After Detroit’s Big Three automakers warned the tariffs on North American imports could cause a major market imbalance, they have been lifted until April 2.
President Donald Trump has temporarily lifted auto tariffs on Mexico and Canada, granting a one-month exemption before his administration implements reciprocal tariffs next month. The decision, announced March 5 by White House Press Secretary Karoline Leavitt, follows direct appeals from major automakers concerned about economic disadvantages under the proposed tariffs.
“We spoke with the Big Three auto dealers. We are going to give a one-month exemption on any autos coming through USMCA,” Trump stated in a message read by Leavitt during a White House briefing. She confirmed that Stellantis, Ford and General Motors requested the exemption.
Despite this temporary relief, Leavitt emphasized that tariffs will still take effect as planned on April 2.
“Reciprocal tariffs will still go into effect on April 2. But at the request of the companies associated with USMCA, the president is giving them an exemption for one month so they’re not at an economic disadvantage,” she said.
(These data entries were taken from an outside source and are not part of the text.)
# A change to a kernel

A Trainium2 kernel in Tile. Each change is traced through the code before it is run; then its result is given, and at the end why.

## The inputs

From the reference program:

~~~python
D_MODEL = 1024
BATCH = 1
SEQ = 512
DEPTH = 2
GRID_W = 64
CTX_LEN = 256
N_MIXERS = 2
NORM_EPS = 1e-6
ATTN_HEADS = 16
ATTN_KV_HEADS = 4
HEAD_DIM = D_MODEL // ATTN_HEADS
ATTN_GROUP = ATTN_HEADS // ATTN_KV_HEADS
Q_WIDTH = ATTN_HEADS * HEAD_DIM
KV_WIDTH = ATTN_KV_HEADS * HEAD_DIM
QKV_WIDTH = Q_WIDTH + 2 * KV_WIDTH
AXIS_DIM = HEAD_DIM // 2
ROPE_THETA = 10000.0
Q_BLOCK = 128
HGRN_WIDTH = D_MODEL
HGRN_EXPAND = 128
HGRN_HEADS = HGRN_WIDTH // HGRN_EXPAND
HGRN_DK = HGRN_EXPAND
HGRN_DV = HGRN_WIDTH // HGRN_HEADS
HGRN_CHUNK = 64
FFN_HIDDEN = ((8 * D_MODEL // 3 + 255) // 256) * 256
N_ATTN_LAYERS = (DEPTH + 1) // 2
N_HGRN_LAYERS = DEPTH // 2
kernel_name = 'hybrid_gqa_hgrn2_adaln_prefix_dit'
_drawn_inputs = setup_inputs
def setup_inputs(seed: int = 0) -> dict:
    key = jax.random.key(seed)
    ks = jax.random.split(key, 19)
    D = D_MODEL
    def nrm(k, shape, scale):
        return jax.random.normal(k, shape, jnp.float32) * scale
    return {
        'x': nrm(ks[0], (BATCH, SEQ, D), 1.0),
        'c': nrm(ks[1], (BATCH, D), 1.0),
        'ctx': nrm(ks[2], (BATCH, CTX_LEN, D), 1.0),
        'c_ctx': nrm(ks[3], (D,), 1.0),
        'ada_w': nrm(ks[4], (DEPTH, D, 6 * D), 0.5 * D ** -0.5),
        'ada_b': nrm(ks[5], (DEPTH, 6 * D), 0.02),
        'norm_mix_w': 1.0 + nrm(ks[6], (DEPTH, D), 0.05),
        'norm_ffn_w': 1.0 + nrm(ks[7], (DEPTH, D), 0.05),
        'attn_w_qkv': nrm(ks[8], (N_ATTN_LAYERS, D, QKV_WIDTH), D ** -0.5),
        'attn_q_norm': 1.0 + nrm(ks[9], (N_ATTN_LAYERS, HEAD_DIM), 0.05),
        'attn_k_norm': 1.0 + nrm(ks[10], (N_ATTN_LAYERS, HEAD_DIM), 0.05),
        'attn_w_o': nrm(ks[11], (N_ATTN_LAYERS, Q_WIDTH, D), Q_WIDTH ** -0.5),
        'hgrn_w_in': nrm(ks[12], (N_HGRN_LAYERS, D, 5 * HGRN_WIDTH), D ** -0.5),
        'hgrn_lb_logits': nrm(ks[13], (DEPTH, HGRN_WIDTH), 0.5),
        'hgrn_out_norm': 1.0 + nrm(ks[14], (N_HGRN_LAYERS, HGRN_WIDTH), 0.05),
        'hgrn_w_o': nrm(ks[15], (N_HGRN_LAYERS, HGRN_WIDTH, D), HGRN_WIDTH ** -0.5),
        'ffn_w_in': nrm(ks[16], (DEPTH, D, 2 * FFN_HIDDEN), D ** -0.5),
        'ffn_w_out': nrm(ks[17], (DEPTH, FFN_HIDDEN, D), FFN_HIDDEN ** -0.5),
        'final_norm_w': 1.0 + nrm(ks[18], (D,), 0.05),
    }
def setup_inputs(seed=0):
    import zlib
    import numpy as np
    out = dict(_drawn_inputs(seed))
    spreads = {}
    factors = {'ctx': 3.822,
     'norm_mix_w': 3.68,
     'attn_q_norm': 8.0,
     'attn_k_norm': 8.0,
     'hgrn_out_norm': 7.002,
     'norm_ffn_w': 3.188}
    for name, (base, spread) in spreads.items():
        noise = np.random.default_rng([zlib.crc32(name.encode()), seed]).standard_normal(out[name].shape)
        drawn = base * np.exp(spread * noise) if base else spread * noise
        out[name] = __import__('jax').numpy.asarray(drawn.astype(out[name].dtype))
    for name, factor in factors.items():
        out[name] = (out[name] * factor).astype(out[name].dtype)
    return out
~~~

Trump’s move has sparked reactions across North America, particularly in Canada, where officials remain firmly opposed to any tariffs on their auto exports.
“We’re on the same page — zero tariffs — and we are not going to budge,” Ontario Premier Doug Ford said during a March 5 briefing, aligning with Canadian Prime Minister Justin Trudeau’s stance against trade barriers.
The North American auto industry is deeply interconnected, with parts and vehicles moving across borders multiple times before reaching dealerships. In 2023, U.S. auto plants produced 10.2 million vehicles, while Mexico manufactured 4 million and Canada 1.3 million, according to S&P Global Mobility. Roughly 70% of vehicles built in Canada and Mexico were sold in U.S. dealerships.
Industry leaders warn that imposing tariffs on North American auto imports while allowing European and Asian manufacturers to continue operations without similar restrictions could create a major market imbalance.
“It gives free rein to South Korean, Japanese and European companies,” Ford CEO Jim Farley told investors in February, adding that competitors importing vehicles from outside North America would not face the same cost increases.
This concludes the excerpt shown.